京都市を舞台に25年以上の実績をもち、全国の環境自治体首長の交流フォーラムの中心であり、認定NPO法人「環境市民」が事務局母体となっている「環境首都創造フォーラム2018年度 in京都」に参加。嘉田は理事をさせてもらっています。

2018年の漢字に「災」が選ばれるほど、2018年は、西日本大豪雨をはじめとして豪雨、また台風が相次いで上陸し強風、高潮などの被害も続出。夏の猛暑も「命の危険」をもたらすほどの記録となってしまいました。気候変動による温暖化問題として、1980年代から指摘されながら、人類として有効な手がうてないまま、今に至っています。

これに対応するパリ協定は、採択から1年を待たずに発効し、国連は「我々の世界を変革する:持続可能な開発のための2030アジェンダ」を全会一致で採択し、17の目標と169のターゲットからなる「持続可能な開発目標(SDGs)」をかかげました。世界は、まさに脱化石エネルギー時代、持続可能な社会へ向けて大きく舵を切ろうとしています。

これらの世界的な動きは、地域社会では生物多様性などの環境問題にプラスして、貧困・格差・ジェンダー・平和・資源・エネルギー・経済等の諸問題を内包しています。その上、日本社会では人口減少・高齢化・雇用の確保・地域の文化や環境の保全など、多様な課題が山積しています。

今回のフォーラムでは、環境省の環境政策統括官の中井徳太郎氏が最初に提示した「地域循環共生圏」構想のSDGs地域マンダラの内実を、具体的な自治体政策や住民活動等によって詰める会合となりました。実は滋賀県が2011年3月に、「2030年CO2半減」を条例化した、そのものずばりが、「地域循環共生圏」マンダラであり、その東近江市における内実を藤井絢子さんが発表してくれました。

私は、滋賀県では昭和50年代から琵琶湖の環境保全を目的として地域社会政策を進めてきたが、それが結果として現在のSDGsにつながっているという歴史的背景を解説しながら、水害多発時代だからこそ、ダムなどの施設に依存するだけでなく、土地利用や建物配慮、人びとの避難体制づくりなどの人の命に寄り添った「流域治水」が必要という点を具体的に公表させていただきました。

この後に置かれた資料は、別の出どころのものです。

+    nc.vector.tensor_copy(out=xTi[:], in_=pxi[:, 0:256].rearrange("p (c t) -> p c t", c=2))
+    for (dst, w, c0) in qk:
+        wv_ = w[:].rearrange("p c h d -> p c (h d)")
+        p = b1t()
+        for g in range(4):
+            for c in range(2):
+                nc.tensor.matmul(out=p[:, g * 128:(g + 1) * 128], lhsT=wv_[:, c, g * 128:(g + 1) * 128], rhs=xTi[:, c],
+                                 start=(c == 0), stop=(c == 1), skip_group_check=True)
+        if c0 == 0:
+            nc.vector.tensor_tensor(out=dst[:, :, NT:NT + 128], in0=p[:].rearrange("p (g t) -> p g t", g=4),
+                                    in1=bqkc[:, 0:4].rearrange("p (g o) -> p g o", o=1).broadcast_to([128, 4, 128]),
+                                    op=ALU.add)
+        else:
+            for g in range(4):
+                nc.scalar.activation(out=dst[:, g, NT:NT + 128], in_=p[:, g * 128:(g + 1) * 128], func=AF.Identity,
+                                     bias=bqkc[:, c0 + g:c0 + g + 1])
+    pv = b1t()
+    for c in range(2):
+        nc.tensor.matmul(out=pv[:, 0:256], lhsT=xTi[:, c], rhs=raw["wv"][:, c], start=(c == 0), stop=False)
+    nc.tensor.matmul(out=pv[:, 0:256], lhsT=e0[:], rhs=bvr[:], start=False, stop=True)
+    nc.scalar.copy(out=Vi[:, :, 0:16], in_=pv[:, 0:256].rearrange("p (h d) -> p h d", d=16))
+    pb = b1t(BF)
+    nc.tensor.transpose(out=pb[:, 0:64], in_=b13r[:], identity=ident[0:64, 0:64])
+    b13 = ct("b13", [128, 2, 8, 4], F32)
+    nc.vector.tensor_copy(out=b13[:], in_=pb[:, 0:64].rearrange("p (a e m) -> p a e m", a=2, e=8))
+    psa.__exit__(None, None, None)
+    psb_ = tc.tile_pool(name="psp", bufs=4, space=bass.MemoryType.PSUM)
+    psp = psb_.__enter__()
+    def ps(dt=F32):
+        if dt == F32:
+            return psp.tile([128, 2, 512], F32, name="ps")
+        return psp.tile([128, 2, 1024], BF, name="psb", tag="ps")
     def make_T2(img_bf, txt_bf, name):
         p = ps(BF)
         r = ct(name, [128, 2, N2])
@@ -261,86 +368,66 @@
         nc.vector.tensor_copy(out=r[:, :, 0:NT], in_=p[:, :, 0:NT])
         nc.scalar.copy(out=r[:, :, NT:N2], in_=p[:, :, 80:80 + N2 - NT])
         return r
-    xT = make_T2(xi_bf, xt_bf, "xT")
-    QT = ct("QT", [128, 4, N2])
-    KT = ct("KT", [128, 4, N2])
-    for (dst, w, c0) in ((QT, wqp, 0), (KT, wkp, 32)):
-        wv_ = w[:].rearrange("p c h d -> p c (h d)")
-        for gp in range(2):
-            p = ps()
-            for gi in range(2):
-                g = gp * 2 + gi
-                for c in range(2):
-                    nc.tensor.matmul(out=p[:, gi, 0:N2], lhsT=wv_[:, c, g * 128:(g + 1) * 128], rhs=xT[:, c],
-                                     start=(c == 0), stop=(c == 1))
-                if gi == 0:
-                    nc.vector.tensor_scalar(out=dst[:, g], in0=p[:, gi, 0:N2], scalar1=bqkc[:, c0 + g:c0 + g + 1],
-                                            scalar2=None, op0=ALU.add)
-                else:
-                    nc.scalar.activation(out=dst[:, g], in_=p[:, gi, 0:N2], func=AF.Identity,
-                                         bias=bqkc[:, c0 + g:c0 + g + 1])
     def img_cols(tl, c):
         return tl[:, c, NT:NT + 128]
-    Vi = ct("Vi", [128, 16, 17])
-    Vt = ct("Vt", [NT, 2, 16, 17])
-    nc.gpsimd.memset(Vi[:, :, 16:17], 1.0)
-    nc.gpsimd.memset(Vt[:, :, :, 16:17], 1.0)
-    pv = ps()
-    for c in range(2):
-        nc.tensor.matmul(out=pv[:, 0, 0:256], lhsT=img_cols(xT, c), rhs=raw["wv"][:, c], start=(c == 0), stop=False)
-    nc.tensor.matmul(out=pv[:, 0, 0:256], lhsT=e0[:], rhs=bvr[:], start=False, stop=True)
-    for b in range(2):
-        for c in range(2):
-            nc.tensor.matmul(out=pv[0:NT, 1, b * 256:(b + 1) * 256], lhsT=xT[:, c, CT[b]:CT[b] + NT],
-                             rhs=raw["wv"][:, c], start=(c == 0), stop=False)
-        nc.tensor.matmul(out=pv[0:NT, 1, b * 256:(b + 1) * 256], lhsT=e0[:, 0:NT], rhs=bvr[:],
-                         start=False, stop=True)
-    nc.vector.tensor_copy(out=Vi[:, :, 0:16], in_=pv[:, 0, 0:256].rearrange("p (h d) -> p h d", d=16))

コメンテーターの中川大さん(京大名誉教授)が、ご自分が1980年代初頭に当時の建設省に入省する最初の研修会で「水害リスクを住民に知らせることの是非」が議論され、自分は知らせるのは当然だろうと思ったけれど、東大卒の賢い人たちの意見は「知らせない」という結論だった、ということ。

今回の滋賀県の条例は、ようやくその当たり前のことができる時代になって感慨深いとコメント下さいました。